Auch das gescheiterte Attentat am Bonner Hauptbahnhof soll nach Informationen des "Kölner Stadt-Anzeiger" eine Reaktion auf die Aktivitäten der ultrarechten Partei gewesen sein. Im NRW-Landtagswahlkampf 2012 provozierte die Partei mit dem Slogan "Freiheit statt Islam". Im Frühjahr 2012 gab es 28 Kundgebungen vor Moscheen, bei denen auch islamkritische Karikaturen gezeigt wurden. Nach Veranstaltungen in Solingen und Bonn tauchten im Internet Tötungsaufrufe gegen Pro-NRW-Funktionäre auf. Besonders die Zurschaustellung der Karikaturen habe der 2008 zum Islam konvertierte G. als tiefe Beleidigung des Propheten und seiner Religion empfunden, heißt es in Unterlagen der Ermittler. Der 26-Jährige habe Videos aufgenommen, in denen er sagte, durch die Verwendung der Bilder sei eine rote Linie überschritten worden, die "Ungläubigen" hätten "den Krieg erklärt". Diejenigen, die den Propheten beleidigen, müssten getötet werden. Weil deutsche Gerichte die Wahlkampf-Aktionen der Rechtsextremen nicht verhindern konnten, habe sich die Wut des 26-Jährigen nicht nur gegen "Pro NRW", sondern generell gegen den deutschen Staat gerichtet. Deshalb habe er seit Sommer 2012 ein "weiches" Ziel gesucht, an dem er möglichst viele Menschen töten wollte.

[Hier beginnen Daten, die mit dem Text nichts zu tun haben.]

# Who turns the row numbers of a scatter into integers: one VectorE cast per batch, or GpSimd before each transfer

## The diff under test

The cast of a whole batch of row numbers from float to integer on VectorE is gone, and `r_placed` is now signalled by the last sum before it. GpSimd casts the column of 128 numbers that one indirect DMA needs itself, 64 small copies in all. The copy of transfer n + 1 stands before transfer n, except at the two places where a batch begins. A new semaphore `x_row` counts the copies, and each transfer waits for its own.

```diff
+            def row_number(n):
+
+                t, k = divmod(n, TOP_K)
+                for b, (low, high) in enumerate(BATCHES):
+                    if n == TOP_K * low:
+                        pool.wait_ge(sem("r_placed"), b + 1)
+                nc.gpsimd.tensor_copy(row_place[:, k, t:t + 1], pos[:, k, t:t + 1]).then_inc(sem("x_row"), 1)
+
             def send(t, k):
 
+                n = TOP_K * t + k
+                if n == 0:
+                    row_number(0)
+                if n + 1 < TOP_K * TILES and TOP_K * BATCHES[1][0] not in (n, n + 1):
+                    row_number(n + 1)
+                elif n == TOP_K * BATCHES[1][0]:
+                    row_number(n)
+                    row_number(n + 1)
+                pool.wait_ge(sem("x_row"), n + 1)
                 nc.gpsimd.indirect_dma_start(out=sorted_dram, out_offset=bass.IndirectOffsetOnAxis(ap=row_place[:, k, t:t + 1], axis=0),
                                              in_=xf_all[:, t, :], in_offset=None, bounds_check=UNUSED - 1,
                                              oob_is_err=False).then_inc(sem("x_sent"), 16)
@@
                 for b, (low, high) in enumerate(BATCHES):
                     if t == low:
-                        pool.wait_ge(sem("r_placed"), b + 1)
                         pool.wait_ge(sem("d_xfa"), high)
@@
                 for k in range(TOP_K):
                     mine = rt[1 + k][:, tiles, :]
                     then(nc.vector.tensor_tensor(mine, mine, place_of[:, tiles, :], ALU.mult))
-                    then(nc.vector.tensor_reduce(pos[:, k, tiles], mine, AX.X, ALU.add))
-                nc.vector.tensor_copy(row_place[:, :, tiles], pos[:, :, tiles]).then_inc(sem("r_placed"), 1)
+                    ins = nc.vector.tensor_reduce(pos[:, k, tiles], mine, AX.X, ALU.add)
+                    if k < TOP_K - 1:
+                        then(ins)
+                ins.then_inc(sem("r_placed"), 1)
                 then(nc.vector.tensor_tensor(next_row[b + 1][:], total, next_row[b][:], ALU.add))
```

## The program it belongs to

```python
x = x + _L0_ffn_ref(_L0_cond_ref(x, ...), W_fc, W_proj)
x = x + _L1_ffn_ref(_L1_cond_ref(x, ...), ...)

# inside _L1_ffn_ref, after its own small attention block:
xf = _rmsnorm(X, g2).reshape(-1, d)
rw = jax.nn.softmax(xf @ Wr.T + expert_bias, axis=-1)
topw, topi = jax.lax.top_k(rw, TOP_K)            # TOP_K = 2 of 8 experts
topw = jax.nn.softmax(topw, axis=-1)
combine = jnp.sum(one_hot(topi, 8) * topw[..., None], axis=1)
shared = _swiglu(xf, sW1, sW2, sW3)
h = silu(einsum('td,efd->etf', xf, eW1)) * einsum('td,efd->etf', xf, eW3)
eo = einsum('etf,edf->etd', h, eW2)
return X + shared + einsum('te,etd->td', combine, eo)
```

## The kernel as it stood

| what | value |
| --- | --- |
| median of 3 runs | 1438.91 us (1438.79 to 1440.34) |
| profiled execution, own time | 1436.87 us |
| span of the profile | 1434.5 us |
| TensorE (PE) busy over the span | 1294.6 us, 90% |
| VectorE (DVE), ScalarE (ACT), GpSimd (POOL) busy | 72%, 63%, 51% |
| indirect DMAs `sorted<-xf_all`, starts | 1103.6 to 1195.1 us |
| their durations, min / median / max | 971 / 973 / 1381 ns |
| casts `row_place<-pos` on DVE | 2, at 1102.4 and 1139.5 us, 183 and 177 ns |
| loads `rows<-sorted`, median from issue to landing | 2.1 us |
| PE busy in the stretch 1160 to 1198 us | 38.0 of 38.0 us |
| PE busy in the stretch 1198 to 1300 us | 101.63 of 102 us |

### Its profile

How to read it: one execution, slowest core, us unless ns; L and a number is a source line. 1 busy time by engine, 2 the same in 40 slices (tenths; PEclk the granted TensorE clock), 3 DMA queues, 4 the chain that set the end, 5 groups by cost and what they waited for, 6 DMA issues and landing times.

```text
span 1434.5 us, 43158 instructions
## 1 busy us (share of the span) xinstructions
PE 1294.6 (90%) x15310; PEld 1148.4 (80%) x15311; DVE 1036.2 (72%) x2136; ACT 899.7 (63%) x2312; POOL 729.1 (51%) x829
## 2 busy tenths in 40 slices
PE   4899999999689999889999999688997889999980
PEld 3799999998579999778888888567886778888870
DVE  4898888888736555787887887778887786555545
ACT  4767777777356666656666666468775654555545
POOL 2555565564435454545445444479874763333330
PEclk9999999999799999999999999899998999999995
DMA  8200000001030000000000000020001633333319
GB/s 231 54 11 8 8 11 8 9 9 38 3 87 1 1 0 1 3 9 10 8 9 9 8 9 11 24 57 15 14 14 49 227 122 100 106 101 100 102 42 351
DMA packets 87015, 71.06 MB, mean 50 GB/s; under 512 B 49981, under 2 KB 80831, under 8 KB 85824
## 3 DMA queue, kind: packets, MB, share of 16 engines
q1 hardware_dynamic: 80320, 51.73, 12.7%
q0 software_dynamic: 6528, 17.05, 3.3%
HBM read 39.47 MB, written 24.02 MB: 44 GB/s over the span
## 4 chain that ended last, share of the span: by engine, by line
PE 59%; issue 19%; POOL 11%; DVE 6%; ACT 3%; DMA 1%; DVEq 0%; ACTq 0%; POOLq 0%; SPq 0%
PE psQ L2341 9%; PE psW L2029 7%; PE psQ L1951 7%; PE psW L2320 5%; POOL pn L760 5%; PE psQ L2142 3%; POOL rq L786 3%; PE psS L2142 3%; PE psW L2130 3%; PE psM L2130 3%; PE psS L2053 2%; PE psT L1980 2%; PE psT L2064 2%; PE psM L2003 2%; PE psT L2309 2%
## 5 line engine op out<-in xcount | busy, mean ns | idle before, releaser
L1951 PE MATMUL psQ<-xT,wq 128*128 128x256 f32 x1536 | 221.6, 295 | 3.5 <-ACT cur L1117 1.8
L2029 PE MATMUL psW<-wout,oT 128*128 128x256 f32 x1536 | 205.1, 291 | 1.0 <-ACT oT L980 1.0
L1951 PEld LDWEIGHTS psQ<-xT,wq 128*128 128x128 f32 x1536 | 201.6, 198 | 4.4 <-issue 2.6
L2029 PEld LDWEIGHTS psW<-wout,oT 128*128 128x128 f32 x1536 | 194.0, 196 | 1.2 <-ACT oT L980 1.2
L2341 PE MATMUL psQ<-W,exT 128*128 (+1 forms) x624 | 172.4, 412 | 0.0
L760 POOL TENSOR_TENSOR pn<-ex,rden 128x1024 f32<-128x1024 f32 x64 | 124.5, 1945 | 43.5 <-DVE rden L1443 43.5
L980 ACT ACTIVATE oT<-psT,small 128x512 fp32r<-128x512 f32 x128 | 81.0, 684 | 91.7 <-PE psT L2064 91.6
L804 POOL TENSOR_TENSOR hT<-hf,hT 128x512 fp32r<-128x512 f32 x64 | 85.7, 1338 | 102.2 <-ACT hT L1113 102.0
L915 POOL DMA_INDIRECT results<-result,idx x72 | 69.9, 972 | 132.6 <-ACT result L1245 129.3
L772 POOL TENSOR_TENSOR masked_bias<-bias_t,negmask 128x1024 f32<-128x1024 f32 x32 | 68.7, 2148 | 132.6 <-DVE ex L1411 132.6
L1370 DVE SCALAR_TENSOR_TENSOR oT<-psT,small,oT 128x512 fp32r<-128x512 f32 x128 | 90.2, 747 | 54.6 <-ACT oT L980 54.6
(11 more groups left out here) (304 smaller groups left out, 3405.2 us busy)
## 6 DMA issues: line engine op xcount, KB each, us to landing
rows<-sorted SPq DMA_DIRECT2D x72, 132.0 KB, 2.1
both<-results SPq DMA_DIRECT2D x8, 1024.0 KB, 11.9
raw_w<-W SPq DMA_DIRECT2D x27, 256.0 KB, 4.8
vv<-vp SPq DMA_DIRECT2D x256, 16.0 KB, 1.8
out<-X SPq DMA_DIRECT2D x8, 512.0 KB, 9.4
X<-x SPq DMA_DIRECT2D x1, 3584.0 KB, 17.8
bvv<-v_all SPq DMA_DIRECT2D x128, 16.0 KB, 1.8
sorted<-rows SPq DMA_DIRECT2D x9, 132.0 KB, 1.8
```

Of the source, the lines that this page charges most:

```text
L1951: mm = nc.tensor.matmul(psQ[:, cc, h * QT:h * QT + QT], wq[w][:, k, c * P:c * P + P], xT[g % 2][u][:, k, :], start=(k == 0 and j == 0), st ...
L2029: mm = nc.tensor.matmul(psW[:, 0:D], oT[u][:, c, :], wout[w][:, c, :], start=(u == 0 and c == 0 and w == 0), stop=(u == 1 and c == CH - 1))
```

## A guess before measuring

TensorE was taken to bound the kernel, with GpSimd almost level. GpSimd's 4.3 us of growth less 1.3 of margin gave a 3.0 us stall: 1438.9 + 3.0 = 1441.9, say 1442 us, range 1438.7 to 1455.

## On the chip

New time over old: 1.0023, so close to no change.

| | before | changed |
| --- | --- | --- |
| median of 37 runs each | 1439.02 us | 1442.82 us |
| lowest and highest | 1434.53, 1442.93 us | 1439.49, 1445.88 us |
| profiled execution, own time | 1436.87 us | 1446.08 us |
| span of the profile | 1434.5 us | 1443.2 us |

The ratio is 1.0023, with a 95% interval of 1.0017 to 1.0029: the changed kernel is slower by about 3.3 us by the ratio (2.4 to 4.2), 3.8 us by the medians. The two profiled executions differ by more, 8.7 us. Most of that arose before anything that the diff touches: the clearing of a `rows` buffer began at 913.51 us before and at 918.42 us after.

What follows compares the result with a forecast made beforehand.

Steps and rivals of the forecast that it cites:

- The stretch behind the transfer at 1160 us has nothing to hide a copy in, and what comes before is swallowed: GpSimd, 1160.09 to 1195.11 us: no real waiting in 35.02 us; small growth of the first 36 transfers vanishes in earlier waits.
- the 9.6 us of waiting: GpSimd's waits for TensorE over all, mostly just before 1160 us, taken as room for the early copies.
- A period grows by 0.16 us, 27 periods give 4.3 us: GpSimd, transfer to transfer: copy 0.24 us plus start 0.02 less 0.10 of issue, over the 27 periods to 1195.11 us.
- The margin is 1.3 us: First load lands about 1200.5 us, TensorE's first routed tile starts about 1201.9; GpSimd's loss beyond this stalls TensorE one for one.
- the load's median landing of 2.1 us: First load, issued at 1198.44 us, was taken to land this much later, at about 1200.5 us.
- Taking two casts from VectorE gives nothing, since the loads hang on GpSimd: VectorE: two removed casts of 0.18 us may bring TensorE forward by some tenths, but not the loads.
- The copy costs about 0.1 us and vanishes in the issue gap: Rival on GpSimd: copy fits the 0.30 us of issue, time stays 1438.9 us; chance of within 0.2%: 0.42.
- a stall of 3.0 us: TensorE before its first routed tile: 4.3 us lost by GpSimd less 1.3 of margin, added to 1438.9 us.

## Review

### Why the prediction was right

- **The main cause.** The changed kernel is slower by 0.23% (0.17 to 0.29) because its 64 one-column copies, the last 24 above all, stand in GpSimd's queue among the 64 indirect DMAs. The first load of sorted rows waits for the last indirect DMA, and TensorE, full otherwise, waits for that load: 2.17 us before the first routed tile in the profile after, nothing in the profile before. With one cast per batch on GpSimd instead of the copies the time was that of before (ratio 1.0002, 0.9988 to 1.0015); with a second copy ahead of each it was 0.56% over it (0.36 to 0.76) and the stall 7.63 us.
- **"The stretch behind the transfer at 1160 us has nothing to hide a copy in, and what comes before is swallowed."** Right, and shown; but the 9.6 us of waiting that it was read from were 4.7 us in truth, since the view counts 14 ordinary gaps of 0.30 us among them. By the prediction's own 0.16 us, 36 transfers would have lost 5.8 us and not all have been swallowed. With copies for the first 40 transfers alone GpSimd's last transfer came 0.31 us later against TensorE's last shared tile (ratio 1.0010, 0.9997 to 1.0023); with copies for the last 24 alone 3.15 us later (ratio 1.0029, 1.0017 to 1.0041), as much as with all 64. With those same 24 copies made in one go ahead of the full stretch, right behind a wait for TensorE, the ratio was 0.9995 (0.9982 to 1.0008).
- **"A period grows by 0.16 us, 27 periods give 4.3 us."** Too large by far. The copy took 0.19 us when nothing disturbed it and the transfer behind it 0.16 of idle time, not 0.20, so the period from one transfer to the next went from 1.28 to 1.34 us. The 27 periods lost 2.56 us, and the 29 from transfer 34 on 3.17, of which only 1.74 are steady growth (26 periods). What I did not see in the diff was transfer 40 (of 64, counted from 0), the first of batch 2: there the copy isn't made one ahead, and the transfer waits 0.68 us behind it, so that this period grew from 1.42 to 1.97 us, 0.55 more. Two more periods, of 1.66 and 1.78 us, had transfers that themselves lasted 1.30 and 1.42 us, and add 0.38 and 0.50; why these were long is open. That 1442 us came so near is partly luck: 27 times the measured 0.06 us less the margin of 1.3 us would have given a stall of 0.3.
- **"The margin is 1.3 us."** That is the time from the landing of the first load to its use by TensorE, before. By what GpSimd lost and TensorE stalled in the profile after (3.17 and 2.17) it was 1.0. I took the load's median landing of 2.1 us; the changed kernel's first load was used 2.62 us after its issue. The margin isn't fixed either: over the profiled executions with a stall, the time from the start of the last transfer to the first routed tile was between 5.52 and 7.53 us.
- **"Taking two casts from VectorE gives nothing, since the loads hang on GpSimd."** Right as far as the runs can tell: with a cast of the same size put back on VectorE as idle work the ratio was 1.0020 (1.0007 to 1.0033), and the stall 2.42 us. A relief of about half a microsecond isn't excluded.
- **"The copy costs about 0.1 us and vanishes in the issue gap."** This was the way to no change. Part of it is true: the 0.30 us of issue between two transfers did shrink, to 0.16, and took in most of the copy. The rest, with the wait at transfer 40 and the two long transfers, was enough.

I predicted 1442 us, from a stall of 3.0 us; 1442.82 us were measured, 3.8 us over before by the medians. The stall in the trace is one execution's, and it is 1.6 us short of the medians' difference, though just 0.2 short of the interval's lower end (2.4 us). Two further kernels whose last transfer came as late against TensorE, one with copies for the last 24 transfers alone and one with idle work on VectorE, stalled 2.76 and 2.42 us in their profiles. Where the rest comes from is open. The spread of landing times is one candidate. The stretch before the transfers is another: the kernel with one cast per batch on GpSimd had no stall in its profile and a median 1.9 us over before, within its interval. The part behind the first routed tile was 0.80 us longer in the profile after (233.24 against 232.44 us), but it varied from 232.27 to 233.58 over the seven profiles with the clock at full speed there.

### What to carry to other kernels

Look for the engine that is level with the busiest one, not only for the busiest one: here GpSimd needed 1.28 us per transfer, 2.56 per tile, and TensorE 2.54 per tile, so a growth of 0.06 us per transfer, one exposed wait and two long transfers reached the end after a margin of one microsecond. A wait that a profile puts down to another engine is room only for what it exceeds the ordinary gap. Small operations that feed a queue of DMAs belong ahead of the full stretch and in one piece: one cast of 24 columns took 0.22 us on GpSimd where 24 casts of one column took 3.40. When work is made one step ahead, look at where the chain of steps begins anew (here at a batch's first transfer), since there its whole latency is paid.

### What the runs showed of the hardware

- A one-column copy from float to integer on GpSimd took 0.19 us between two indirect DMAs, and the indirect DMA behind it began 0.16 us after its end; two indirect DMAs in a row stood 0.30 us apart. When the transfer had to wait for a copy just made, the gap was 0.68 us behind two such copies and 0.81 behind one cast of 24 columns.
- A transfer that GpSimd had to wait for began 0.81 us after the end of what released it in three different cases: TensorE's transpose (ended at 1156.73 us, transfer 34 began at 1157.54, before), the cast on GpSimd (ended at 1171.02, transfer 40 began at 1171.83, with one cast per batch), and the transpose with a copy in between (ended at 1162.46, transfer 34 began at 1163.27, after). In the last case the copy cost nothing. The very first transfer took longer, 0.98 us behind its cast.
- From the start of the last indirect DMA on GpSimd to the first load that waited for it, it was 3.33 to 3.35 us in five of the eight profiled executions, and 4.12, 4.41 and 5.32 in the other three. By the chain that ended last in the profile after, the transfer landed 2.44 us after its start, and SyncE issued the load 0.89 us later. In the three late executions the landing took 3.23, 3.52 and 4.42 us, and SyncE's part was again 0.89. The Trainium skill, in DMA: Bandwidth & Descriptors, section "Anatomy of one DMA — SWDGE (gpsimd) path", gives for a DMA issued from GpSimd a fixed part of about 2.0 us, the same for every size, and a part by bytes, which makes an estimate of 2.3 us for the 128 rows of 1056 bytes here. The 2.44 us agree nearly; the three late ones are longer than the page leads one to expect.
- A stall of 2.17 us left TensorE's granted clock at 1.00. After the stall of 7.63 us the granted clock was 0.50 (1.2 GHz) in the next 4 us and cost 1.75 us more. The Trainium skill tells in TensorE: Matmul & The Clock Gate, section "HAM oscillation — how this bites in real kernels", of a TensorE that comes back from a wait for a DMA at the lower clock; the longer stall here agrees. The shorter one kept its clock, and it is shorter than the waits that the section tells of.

Das Handwerkszeug für einen Terroristen ist erschreckend einfach zu finden. Seit Herbst 2011 habe G. im Internet Anleitungen für Terroranschläge gesucht. Er habe Stichworte wie "Bombengürtel" oder "Baumarktbombe" eingegeben. Zudem habe er sich Fachliteratur wie das "Lehrbuch der Sprengmeister" bestellt, heißt es in der Anklage. Dabei sei er auf ein explosives Gemisch aus Ammoniumnitrat und Nitromethan gestoßen, dass er beim gescheiterten Attentat auch verwendet habe. Alle notwendigen Substanzen habe er sich problemlos über das Internet beschafft. Einen Tag nach dem gescheiterten Anschlag soll G. mit einem seiner drei Komplizen den Wohnort eines Pro-NRW-Funktionärs in Ennepetal ausspioniert haben. Das Terror-Quartett habe eine Liste mit 28 Rechtsextremen erstellt. Ausgespäht wurde dem Vernehmen nach auch das Wohnumfeld der Kölner Pro-Funktionäre Markus Wiener, Jörg Uckermann und Julia Wolter. Das Haus von Parteichef Markus Beisicht in Leverkusen sei auf einer Skizze als "Haus des Unglaubens" bezeichnet worden, heißt es in der Anklage. Bei dem Mitverdächtigen Enea B. fand sich laut "Focus" ein Plan mit dem Arbeitstitel "Riconicion" (Albanisch: "Überprüfung/Aufklärung/Erkundung") zur Vorbereitung und zum Ablauf des Anschlags auf Beisicht.

Dass sie längst von den Ermittlungsbehörden observiert und abgehört wurden, merkten die Gotteskrieger nicht. Am Abend vor dem geplanten Attentat auf Beisicht sollen sie nach Informationen des "Kölner Stadt-Anzeiger" im Auto vor dessen Haus diskutiert haben, ob sie ihn mit einer Handgranate, einer Bombe oder einer Pistole töten sollen. Die Behörden, die mithörten, nahmen ihn und seine Komplizen einige Stunden später fest.